*Data records*.
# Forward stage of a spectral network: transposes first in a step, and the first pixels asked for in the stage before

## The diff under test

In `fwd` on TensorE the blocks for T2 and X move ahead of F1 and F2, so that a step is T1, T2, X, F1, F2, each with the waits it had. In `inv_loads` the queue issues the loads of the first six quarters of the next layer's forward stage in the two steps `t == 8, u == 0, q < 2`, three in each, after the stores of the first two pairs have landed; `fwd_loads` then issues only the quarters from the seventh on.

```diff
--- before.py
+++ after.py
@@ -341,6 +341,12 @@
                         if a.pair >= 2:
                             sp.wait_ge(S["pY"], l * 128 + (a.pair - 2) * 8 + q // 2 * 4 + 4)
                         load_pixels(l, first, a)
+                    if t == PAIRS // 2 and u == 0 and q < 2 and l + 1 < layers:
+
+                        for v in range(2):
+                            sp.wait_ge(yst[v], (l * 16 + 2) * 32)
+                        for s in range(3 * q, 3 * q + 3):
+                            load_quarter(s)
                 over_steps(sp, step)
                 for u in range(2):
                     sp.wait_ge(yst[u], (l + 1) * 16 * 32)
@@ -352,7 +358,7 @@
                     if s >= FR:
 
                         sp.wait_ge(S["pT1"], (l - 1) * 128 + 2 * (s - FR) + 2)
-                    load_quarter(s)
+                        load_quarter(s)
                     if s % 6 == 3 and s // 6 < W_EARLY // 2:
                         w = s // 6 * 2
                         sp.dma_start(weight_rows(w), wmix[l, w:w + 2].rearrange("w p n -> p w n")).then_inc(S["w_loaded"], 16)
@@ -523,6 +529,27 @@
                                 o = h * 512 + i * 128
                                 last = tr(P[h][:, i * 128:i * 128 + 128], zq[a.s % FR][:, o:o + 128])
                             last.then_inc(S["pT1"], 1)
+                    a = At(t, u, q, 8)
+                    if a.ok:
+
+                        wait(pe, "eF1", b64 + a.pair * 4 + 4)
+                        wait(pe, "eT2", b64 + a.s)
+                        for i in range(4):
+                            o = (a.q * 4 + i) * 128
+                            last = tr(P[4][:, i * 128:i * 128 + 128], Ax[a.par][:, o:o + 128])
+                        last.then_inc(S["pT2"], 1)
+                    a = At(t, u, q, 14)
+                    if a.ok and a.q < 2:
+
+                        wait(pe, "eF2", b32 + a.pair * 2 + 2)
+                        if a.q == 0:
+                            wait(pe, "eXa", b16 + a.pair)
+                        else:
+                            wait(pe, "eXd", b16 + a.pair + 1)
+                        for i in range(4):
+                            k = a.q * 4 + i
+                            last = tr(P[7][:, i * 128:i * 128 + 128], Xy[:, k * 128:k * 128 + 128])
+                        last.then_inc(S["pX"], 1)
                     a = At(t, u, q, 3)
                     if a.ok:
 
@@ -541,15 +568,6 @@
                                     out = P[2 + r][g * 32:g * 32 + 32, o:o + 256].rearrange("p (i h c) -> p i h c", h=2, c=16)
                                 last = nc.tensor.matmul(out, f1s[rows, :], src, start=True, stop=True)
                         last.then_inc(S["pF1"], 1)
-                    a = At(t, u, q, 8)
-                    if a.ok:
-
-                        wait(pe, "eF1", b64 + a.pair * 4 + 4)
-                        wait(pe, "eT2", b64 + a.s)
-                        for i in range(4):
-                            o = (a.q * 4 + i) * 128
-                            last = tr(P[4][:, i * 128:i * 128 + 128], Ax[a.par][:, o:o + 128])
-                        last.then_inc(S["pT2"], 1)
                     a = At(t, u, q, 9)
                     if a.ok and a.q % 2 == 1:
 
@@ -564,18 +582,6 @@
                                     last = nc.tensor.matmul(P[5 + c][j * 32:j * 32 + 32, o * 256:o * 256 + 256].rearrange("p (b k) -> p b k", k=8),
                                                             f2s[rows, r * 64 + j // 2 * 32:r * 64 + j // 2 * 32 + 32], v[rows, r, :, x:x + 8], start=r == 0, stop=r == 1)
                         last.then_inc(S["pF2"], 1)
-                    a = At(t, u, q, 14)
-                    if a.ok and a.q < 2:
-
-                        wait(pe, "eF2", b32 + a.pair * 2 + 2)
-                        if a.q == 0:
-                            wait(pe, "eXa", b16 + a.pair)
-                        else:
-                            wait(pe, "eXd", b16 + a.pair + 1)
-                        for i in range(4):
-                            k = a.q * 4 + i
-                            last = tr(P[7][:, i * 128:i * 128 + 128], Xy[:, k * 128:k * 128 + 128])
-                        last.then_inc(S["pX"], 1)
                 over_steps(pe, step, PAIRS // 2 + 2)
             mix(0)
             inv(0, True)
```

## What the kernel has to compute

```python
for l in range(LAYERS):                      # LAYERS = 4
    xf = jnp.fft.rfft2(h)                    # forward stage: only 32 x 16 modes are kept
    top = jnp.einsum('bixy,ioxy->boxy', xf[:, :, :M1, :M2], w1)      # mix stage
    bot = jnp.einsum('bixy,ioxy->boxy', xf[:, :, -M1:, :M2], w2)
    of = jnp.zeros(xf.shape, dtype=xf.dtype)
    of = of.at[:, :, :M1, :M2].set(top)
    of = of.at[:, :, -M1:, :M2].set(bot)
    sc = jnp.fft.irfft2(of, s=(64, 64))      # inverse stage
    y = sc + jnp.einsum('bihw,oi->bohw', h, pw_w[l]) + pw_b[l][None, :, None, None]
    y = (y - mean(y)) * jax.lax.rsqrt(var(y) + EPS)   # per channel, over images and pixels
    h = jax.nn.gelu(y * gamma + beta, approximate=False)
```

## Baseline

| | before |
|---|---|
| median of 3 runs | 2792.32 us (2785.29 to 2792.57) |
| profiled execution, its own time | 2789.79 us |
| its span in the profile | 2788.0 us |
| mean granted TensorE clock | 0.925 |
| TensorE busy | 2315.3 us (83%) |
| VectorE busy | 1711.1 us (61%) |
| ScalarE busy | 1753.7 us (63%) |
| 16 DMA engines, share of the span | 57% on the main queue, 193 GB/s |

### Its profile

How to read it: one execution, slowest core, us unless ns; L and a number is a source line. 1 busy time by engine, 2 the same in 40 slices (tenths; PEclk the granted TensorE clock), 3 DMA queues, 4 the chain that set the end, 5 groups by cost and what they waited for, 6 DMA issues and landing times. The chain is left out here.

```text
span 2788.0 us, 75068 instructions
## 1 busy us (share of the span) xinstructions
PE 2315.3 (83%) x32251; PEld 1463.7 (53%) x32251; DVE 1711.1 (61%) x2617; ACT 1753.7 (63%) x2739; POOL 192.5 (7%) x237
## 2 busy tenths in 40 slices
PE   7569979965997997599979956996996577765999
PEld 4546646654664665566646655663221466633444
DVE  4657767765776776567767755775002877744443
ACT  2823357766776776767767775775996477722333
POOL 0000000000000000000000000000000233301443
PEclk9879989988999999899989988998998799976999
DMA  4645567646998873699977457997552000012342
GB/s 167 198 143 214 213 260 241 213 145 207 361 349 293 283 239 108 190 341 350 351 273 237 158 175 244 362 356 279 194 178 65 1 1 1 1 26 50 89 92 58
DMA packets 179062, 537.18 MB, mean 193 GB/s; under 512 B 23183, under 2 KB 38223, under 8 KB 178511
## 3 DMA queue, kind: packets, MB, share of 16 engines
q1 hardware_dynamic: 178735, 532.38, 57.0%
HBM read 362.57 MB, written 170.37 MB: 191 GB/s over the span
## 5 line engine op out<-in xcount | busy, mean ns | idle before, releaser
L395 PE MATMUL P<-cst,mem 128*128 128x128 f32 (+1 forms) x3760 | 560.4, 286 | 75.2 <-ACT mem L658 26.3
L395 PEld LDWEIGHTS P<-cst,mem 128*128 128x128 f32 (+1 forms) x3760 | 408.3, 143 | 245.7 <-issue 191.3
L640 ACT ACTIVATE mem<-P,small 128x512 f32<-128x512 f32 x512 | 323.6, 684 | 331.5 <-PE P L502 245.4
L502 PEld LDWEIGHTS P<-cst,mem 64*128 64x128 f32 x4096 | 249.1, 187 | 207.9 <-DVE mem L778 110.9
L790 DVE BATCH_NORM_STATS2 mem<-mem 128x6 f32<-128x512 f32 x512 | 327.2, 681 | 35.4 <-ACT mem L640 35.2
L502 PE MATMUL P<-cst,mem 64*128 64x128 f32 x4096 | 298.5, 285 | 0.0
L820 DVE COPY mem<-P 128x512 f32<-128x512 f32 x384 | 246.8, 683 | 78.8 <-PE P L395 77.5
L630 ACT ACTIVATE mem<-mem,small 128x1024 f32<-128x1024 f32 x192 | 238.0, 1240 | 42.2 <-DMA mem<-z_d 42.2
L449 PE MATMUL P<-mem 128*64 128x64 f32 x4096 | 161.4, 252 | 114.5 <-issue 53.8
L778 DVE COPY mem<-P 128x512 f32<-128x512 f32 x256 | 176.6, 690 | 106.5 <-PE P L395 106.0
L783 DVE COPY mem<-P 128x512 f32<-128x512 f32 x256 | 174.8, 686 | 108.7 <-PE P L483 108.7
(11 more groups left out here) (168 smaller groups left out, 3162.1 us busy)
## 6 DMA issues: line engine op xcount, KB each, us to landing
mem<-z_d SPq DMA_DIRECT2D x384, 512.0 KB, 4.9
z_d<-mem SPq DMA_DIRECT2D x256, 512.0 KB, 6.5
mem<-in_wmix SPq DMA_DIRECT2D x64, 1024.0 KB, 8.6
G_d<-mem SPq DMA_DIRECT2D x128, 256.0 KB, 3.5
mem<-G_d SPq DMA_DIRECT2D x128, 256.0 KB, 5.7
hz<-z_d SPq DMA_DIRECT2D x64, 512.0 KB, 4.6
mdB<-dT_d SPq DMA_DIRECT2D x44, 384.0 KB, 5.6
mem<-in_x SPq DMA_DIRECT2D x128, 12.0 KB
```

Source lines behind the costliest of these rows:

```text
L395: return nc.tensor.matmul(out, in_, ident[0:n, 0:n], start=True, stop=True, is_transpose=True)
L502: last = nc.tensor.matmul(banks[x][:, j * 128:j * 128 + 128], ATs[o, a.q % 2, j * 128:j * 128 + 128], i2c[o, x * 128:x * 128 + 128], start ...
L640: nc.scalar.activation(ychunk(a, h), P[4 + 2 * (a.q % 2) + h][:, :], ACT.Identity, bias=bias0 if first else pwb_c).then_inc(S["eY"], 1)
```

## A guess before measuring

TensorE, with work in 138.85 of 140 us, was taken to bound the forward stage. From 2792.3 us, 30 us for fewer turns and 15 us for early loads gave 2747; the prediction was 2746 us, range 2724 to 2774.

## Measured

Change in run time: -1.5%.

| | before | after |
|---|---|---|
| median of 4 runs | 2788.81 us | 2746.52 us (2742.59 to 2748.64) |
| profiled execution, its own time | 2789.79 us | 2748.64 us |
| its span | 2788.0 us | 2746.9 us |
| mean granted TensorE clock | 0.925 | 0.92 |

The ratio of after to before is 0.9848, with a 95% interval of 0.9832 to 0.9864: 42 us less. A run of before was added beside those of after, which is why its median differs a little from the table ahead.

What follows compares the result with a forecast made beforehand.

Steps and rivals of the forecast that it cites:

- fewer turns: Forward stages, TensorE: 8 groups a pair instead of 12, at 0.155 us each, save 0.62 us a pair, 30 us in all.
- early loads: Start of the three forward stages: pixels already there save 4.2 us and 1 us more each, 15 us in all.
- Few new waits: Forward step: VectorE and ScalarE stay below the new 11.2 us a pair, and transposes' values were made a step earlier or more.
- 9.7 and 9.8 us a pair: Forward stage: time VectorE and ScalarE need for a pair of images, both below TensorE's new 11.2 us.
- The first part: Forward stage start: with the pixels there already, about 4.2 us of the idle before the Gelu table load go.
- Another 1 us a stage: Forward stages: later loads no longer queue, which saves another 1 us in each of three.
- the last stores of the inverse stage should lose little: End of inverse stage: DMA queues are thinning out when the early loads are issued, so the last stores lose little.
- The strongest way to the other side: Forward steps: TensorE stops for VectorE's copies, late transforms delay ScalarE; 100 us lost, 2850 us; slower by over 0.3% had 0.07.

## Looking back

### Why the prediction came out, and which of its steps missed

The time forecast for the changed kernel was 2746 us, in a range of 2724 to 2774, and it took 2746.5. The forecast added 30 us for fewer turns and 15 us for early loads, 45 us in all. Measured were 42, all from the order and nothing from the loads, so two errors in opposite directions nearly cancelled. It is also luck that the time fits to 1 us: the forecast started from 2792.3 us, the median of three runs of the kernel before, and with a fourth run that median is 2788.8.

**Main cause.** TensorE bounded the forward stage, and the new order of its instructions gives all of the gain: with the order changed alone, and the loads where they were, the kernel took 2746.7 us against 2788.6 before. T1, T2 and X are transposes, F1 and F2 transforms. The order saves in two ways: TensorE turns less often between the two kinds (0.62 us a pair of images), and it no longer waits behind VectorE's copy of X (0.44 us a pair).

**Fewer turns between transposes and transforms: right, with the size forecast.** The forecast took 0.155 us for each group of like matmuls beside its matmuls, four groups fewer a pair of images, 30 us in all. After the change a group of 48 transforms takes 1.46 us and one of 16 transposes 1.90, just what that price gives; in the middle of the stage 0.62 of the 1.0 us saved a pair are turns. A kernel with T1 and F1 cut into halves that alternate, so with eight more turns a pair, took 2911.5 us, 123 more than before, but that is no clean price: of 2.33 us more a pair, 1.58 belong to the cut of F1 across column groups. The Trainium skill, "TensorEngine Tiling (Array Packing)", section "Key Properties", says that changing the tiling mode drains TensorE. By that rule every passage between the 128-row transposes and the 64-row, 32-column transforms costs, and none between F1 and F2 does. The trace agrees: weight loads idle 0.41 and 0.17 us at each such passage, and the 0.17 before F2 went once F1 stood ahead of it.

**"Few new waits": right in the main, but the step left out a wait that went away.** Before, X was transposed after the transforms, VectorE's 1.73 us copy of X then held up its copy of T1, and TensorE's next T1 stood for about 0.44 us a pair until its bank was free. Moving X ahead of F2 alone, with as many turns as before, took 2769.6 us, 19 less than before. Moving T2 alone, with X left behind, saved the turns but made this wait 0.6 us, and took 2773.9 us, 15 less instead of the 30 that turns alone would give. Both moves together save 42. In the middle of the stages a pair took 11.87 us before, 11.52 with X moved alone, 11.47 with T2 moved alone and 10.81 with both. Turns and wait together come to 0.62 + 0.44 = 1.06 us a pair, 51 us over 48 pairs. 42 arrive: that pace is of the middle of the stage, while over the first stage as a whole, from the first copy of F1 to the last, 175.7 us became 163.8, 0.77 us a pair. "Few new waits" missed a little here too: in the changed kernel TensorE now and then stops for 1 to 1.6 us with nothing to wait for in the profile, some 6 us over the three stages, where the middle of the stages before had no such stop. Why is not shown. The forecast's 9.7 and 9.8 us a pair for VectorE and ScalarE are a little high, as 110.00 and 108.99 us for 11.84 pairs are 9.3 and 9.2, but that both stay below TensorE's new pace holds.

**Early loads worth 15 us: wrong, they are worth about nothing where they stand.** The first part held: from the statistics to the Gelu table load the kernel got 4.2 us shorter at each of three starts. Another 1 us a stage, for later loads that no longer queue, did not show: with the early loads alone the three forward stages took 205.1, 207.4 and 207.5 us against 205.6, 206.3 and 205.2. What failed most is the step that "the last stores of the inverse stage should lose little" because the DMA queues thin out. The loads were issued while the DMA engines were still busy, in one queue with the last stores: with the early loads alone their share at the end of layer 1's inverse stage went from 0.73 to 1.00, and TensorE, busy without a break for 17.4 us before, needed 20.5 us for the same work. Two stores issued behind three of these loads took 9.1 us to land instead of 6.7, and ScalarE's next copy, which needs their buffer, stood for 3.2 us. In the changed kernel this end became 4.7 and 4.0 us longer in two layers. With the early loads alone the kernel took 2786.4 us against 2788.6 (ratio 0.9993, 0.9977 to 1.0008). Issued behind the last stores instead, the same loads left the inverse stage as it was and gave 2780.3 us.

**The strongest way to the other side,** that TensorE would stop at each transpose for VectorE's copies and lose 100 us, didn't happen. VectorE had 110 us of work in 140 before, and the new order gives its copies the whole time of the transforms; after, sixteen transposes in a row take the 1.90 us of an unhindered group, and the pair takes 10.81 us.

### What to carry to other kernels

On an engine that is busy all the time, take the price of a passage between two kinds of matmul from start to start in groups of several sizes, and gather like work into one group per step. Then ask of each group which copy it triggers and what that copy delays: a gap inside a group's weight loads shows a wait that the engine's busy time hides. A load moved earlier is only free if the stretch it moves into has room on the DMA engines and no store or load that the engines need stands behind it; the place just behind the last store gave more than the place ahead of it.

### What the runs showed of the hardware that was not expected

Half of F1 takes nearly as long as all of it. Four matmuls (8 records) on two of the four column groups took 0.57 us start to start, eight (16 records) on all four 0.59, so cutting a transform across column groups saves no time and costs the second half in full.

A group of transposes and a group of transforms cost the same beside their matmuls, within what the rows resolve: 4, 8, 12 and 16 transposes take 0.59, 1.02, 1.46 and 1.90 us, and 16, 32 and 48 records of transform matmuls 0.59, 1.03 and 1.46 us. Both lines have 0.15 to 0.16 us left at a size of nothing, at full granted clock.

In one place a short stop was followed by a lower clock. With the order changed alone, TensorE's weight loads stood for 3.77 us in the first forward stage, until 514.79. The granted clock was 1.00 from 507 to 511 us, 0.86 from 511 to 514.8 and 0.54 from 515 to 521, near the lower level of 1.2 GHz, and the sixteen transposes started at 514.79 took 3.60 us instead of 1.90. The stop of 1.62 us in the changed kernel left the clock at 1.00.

*Action item*. Once a line of the records is found to contain "Another", copy it out.

*Answer*.
- Another 1 us a stage: Forward stages: later loads no longer queue, which saves another 1 us in each of three.
**Early loads worth 15 us: wrong, they are worth about nothing where they stand.** The first part held: from the statistics to the Gelu table load the kernel got 4.2 us shorter at each of three starts. Another 1 us a stage, for later loads that no longer queue, did not show: with the early loads alone the three forward stages took 205.1, 207.4 and 207.5 us against 205.6, 206.3 and 205.2. What failed most is the step that "the last stores of the inverse stage should lose little" because the DMA queues thin out. The loads were issued while the DMA engines were still busy, in one queue with the last stores: with the early loads alone their share at the end of layer 1's inverse stage went from 0.73 to 1.00, and TensorE, busy without a break for 17.4 us before, needed 20.5 us for the same work. Two stores issued behind three of these loads took 9.1 us to land instead of 6.7, and ScalarE's next copy, which needs their buffer, stood for 3.2 us. In the changed kernel this end became 4.7 and 4.0 us longer in two layers. With the early loads alone the kernel took 2786.4 us against 2788.6 (ratio 0.9993, 0.9977 to 1.0008). Issued behind the last stores instead, the same loads left the inverse stage as it was and gave 2780.3 us.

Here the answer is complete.